What you are asked to do:
Copy out the line that contains "for name, factor" and the lines after it through the final one in the entries below, exactly, with no other lines.

Available data:
####################
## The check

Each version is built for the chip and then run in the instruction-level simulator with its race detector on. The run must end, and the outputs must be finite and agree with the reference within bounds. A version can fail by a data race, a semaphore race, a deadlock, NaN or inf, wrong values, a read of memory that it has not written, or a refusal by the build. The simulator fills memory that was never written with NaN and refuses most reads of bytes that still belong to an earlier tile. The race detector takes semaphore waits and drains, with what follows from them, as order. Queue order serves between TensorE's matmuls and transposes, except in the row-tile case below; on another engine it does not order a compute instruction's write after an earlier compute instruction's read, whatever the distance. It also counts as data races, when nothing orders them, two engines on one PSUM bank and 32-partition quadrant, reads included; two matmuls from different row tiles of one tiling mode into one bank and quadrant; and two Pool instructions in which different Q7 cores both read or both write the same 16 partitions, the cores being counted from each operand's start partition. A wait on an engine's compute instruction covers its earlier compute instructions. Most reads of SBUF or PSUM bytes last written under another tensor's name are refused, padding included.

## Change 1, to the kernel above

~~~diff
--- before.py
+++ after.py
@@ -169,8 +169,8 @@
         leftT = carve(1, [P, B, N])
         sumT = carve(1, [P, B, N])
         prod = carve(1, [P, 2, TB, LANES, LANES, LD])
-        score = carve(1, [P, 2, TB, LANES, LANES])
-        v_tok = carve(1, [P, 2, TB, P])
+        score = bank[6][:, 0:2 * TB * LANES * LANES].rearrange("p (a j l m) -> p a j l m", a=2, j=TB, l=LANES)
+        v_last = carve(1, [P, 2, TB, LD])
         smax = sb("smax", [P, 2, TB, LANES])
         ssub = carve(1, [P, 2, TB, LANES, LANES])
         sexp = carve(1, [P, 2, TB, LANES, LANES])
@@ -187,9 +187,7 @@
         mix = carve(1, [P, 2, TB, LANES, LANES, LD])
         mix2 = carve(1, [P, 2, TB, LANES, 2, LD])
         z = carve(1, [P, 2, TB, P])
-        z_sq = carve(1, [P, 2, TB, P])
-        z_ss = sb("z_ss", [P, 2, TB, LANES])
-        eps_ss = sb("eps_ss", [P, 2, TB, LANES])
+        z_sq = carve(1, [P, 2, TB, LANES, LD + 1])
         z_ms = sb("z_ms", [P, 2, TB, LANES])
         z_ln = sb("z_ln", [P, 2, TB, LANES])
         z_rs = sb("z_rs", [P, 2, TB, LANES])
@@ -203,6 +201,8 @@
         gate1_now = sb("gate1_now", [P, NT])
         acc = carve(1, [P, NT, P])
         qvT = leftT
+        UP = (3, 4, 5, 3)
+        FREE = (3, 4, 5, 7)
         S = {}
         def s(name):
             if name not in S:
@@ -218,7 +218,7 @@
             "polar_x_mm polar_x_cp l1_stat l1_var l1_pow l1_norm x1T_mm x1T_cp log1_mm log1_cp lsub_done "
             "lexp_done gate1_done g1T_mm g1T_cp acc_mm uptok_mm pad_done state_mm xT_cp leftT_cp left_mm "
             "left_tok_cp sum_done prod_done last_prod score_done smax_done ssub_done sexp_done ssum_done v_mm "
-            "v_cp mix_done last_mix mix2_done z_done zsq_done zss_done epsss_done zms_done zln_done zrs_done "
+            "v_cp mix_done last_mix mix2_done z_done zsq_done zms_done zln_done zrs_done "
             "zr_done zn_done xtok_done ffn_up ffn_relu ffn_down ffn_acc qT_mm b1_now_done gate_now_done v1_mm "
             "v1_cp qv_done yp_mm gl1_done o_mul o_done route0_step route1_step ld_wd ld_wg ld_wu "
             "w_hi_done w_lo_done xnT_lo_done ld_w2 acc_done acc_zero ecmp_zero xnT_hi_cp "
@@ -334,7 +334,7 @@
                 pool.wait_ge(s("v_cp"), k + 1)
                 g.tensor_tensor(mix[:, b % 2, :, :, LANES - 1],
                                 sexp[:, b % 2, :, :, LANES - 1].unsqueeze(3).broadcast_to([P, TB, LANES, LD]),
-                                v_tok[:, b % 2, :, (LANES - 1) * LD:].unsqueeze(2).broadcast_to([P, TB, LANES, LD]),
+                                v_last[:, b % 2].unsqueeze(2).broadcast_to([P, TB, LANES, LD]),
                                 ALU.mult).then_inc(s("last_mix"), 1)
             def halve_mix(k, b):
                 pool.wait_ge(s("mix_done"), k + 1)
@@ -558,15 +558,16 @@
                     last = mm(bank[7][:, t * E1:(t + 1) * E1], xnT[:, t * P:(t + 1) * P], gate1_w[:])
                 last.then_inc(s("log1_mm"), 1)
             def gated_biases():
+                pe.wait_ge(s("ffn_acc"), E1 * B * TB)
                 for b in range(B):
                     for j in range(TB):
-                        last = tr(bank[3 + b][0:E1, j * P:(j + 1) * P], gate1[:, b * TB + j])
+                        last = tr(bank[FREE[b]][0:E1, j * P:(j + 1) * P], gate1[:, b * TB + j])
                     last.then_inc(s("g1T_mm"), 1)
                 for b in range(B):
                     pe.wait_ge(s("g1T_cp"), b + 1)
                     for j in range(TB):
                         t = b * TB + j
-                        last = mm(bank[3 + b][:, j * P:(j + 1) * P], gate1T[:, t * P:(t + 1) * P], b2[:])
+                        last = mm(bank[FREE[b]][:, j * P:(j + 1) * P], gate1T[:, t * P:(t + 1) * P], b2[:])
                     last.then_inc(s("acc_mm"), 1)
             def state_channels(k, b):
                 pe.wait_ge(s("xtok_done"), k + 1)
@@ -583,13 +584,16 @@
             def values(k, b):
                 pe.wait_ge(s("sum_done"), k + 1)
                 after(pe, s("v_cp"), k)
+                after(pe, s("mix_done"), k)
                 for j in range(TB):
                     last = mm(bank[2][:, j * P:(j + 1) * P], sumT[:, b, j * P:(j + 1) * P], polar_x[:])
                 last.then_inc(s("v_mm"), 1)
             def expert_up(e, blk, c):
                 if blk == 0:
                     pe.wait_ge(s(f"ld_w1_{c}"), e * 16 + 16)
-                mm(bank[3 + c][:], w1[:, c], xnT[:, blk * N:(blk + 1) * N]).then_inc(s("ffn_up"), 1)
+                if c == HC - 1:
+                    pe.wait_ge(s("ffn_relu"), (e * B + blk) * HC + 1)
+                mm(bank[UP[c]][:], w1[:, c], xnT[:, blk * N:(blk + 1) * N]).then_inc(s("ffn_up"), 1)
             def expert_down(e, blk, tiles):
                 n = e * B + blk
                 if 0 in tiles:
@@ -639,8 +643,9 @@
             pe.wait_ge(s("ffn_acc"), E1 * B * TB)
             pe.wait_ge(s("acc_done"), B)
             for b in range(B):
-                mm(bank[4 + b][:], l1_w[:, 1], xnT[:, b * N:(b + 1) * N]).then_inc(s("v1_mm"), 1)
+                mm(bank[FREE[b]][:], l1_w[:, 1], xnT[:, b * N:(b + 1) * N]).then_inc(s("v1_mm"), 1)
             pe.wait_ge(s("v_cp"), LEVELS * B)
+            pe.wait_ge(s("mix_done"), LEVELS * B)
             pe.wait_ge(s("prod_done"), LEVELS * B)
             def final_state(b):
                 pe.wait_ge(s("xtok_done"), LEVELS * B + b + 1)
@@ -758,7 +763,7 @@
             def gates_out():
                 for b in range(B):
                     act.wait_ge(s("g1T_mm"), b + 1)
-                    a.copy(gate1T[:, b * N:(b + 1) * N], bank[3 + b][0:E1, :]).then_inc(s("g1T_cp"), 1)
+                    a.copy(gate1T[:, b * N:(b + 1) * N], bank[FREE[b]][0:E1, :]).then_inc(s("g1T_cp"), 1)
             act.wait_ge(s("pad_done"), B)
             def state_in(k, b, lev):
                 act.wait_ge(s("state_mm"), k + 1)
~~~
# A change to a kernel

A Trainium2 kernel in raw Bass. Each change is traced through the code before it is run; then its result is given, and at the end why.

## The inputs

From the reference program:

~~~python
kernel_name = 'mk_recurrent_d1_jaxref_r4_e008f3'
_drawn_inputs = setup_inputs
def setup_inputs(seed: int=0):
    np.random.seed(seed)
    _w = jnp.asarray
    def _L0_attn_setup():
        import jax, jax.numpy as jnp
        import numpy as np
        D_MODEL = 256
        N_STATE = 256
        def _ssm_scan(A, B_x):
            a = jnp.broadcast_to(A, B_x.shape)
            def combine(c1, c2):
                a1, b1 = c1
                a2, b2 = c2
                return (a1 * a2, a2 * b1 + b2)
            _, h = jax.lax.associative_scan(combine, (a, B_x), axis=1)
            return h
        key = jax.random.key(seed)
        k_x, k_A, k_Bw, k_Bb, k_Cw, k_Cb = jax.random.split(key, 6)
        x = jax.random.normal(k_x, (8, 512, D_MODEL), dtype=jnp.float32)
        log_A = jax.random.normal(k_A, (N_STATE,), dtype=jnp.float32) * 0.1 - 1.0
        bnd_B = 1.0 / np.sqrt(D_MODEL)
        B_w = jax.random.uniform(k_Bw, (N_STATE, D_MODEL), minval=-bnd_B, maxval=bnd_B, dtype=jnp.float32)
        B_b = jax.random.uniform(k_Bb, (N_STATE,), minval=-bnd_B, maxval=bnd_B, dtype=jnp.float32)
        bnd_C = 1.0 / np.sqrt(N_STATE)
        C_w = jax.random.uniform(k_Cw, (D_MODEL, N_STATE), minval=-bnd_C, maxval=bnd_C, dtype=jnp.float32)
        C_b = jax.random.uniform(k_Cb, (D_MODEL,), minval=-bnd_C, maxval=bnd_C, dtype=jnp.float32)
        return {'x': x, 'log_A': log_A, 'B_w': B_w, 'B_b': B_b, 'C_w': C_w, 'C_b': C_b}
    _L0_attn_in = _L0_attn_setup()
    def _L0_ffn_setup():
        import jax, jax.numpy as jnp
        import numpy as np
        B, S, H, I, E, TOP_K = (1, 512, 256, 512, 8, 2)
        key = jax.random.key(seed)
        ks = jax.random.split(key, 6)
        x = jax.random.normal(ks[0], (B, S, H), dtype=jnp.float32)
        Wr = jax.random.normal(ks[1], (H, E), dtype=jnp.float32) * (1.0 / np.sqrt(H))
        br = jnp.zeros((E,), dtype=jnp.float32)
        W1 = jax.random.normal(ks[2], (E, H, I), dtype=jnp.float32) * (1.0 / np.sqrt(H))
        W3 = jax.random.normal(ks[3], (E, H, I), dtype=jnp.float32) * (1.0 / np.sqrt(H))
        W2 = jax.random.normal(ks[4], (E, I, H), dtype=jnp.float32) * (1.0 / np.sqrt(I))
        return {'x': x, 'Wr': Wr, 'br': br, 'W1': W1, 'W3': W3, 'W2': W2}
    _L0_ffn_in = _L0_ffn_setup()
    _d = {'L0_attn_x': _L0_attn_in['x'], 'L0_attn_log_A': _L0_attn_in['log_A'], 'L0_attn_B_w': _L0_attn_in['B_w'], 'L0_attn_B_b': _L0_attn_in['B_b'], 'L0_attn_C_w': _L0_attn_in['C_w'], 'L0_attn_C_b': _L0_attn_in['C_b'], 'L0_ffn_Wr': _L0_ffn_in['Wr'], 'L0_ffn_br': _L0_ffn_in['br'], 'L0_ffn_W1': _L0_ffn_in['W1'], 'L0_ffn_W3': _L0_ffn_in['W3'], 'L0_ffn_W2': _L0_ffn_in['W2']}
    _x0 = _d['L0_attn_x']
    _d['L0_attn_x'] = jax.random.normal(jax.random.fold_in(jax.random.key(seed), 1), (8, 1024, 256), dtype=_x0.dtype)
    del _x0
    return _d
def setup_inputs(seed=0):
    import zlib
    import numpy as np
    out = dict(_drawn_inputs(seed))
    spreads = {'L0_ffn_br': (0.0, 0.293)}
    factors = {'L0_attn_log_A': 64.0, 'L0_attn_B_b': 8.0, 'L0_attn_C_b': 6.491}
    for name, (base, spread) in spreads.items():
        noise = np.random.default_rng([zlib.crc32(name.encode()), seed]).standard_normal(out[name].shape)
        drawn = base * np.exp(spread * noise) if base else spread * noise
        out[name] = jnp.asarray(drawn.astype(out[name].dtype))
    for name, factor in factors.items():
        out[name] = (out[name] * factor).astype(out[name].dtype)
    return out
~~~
####################
Solution:
    for name, factor in factors.items():
        out[name] = (out[name] * factor).astype(out[name].dtype)
    return out
~~~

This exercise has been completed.